在tensorflow中可以使用tensorboard來查看訓練過程中loss的變化,來判斷模型是否已經收斂 ,或者需要查看train dataset與dev dataset上效果來判斷是否有過擬合的現象。
pytorch中已經集成了tensorboard的API,不用再使用tensorboardX來調用api了。但是啓動tensorboard的web頁面時,需要安裝tensorboard。並且不需要再安裝tensorflow了,就可以完成監控指標的刷新。
用一個CNN的的例子:
# -*- encoding: utf-8 -*-
import warnings
# pytorch=1.4.0
# tensorboard=1.14.0
warnings.filterwarnings('ignore')
import matplotlib.pyplot as plt
import numpy as np
import torch
import torchvision
import torch.nn as nn
import torch.nn.functional as F
from torch.optim import Adam
from torch.utils.tensorboard import SummaryWriter
from torchvision.transforms import transforms
# transform = transforms.Compose([transforms.ToTensor(), transforms.Normalize((0.5,), (0.5))])
transform = transforms.Compose(
[transforms.ToTensor(),
transforms.Normalize((0.5,), (0.5,))])
trainset = torchvision.datasets.FashionMNIST('./data', download=True, train=True, transform=transform)

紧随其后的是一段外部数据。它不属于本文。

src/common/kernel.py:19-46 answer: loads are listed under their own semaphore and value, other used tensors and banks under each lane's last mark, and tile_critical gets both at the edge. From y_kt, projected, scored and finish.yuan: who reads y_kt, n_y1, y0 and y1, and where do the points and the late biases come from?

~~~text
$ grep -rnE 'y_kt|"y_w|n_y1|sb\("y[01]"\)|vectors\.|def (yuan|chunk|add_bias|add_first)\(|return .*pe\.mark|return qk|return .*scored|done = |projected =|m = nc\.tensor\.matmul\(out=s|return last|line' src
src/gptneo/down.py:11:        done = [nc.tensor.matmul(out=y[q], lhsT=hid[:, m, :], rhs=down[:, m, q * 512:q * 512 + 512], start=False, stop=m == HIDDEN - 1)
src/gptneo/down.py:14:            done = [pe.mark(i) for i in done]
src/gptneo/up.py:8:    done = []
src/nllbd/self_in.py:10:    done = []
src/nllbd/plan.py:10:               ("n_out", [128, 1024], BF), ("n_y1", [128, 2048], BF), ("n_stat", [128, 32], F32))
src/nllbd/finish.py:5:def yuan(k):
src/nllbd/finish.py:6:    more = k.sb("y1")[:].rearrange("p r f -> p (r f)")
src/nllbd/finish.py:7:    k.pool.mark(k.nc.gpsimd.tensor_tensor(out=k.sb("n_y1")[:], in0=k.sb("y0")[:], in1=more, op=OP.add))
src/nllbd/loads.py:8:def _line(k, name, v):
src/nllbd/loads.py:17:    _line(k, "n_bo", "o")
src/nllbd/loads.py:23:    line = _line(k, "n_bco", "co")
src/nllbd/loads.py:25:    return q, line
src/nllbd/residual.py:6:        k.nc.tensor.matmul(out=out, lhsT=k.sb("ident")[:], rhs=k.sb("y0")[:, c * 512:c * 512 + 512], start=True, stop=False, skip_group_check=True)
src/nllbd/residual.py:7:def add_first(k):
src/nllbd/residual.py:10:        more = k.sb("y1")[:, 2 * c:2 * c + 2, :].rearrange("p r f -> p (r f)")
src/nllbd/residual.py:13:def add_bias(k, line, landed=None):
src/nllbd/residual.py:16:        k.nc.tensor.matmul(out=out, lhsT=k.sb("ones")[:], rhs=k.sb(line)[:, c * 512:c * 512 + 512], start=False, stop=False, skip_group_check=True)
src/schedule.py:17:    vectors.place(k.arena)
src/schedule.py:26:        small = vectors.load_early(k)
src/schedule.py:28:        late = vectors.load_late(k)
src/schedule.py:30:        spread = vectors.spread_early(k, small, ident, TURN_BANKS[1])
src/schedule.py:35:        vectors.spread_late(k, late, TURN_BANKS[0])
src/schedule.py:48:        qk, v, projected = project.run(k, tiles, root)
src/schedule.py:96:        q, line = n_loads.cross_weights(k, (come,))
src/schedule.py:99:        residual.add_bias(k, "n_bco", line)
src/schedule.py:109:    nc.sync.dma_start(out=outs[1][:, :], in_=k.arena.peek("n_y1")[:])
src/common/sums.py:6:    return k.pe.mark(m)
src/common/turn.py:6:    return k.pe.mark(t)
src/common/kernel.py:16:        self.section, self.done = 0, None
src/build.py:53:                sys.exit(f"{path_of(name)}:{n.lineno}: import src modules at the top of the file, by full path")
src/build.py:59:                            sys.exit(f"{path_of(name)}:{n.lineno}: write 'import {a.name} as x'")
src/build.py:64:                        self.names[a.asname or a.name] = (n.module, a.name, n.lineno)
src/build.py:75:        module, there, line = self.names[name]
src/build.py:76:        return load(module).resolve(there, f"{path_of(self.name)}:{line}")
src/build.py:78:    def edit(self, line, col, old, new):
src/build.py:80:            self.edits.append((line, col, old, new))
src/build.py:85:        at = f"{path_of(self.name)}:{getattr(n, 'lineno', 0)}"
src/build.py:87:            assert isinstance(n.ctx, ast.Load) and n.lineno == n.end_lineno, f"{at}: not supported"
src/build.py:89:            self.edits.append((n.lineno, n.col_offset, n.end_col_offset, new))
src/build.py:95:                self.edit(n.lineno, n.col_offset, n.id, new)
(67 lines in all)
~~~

testset = torchvision.datasets.FashionMNIST('./data', download=True, train=False, transform=transform)
trainloader = torch.utils.data.DataLoader(trainset, batch_size=4, shuffle=True, num_workers=2)

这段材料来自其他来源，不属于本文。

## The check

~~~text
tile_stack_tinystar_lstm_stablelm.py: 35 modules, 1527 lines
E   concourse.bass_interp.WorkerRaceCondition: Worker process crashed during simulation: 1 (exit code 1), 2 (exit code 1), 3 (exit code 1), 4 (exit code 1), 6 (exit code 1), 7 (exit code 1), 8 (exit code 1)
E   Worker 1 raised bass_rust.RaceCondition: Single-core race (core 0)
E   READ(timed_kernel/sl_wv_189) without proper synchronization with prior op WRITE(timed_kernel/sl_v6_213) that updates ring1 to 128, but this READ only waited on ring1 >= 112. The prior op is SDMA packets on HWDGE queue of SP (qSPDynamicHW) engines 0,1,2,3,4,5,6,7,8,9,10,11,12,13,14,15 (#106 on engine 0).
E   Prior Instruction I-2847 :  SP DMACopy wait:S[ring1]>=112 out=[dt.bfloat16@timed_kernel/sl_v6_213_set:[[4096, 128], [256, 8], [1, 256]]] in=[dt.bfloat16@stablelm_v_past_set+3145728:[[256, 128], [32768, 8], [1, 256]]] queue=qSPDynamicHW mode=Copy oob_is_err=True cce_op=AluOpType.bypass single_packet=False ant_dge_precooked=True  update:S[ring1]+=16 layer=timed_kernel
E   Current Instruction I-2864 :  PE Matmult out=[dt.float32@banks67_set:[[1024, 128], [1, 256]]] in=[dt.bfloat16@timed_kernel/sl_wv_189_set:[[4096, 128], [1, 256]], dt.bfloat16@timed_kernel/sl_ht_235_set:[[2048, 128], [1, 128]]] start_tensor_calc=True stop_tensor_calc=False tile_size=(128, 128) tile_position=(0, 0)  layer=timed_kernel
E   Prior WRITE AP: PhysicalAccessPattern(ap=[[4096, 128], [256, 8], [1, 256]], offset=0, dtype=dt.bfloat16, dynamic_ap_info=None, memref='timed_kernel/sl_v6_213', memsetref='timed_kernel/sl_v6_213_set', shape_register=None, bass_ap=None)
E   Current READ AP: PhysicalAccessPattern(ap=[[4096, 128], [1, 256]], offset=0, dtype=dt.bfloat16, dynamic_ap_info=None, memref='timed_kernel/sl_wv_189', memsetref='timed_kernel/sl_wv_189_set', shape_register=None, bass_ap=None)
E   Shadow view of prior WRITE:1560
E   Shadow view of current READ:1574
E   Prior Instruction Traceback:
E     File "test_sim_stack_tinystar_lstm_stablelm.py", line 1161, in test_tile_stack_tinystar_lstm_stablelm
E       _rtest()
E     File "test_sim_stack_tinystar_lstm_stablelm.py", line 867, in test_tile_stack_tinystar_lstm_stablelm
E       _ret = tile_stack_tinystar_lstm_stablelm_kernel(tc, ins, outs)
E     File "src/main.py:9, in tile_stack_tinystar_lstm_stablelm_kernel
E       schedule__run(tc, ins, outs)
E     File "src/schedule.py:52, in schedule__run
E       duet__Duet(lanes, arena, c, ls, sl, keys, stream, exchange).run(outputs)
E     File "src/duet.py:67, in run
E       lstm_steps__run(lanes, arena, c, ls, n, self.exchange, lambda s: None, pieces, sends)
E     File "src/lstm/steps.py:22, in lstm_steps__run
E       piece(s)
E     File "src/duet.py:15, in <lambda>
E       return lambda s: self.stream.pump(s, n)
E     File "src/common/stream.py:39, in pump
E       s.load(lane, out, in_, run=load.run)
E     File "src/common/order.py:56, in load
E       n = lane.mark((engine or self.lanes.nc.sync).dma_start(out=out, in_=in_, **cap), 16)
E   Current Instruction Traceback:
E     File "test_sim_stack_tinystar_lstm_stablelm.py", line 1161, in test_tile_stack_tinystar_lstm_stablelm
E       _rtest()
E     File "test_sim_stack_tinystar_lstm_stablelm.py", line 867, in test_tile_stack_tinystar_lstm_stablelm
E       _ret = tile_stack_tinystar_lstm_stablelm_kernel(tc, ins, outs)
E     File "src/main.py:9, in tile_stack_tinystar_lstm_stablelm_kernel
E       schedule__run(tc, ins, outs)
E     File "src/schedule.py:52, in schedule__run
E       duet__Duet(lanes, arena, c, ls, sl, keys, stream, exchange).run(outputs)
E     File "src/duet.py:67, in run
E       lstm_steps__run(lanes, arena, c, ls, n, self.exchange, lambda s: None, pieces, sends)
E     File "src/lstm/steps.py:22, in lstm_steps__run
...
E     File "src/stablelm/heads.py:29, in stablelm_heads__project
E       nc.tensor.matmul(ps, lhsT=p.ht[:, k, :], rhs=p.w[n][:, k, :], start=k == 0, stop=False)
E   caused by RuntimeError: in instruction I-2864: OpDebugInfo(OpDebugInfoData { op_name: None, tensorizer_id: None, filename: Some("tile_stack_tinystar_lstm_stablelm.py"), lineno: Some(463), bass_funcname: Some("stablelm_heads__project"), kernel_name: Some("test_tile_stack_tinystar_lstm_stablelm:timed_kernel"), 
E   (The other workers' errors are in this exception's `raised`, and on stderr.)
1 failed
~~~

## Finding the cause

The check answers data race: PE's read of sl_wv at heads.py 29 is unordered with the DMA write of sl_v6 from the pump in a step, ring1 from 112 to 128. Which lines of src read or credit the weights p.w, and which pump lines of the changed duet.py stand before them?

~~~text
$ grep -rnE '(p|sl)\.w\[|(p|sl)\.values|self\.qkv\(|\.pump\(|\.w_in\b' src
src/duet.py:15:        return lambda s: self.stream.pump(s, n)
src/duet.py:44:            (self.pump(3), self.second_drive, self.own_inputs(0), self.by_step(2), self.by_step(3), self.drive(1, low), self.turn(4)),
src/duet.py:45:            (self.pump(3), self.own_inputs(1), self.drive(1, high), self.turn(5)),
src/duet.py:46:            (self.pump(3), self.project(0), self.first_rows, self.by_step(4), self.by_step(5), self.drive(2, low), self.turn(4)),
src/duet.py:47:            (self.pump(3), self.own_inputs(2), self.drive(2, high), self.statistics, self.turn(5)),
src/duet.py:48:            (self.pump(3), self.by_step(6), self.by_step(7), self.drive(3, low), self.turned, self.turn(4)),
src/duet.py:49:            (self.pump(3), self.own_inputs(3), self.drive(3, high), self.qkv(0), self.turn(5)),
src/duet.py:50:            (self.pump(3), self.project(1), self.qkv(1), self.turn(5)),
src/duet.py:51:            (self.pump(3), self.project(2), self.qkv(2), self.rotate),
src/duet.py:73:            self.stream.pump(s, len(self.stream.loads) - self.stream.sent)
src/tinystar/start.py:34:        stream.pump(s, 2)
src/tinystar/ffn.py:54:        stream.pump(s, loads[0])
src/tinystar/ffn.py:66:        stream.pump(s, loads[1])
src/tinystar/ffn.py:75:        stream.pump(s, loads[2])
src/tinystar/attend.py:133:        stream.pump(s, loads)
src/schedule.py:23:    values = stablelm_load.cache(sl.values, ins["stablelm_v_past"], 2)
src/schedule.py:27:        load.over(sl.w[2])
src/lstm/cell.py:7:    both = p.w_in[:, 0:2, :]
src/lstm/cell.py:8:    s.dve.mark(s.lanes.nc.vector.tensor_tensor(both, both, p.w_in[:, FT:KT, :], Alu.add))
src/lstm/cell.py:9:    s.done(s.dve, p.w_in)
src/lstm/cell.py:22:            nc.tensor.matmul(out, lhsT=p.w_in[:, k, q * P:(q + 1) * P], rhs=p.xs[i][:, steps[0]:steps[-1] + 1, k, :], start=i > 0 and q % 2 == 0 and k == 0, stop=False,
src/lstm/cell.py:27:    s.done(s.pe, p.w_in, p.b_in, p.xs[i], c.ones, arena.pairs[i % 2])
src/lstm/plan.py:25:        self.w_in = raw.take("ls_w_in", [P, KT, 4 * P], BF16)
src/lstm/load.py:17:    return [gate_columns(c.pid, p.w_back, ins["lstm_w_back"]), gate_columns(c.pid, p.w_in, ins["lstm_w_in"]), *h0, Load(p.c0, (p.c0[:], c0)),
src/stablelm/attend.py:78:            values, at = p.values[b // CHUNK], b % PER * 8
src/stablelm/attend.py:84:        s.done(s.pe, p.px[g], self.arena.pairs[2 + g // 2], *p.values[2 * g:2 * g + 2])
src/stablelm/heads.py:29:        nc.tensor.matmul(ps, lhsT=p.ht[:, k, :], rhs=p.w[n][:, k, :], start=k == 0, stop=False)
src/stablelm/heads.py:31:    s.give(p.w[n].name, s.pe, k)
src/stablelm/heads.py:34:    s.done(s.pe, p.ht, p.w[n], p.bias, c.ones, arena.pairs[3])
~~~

testloader = torch.utils.data.DataLoader(testset, batch_size=4, shuffle=False, num_workers=2)
dataiter = iter(trainloader)
images, labels = dataiter.next()
# create grid of images
img_grid = torchvision.utils.make_grid(images)
def matplotlib_imshow(img, one_channel=False):
if one_channel:
img = img.mean(dim=0)
img = img / 2 + 0.5 # unnormalize
npimg = img.numpy()
if one_channel:
plt.imshow(npimg, cmap="Greys")
else:
plt.imshow(np.transpose(npimg, (1, 2, 0)))
# show images
matplotlib_imshow(img_grid, one_channel=True)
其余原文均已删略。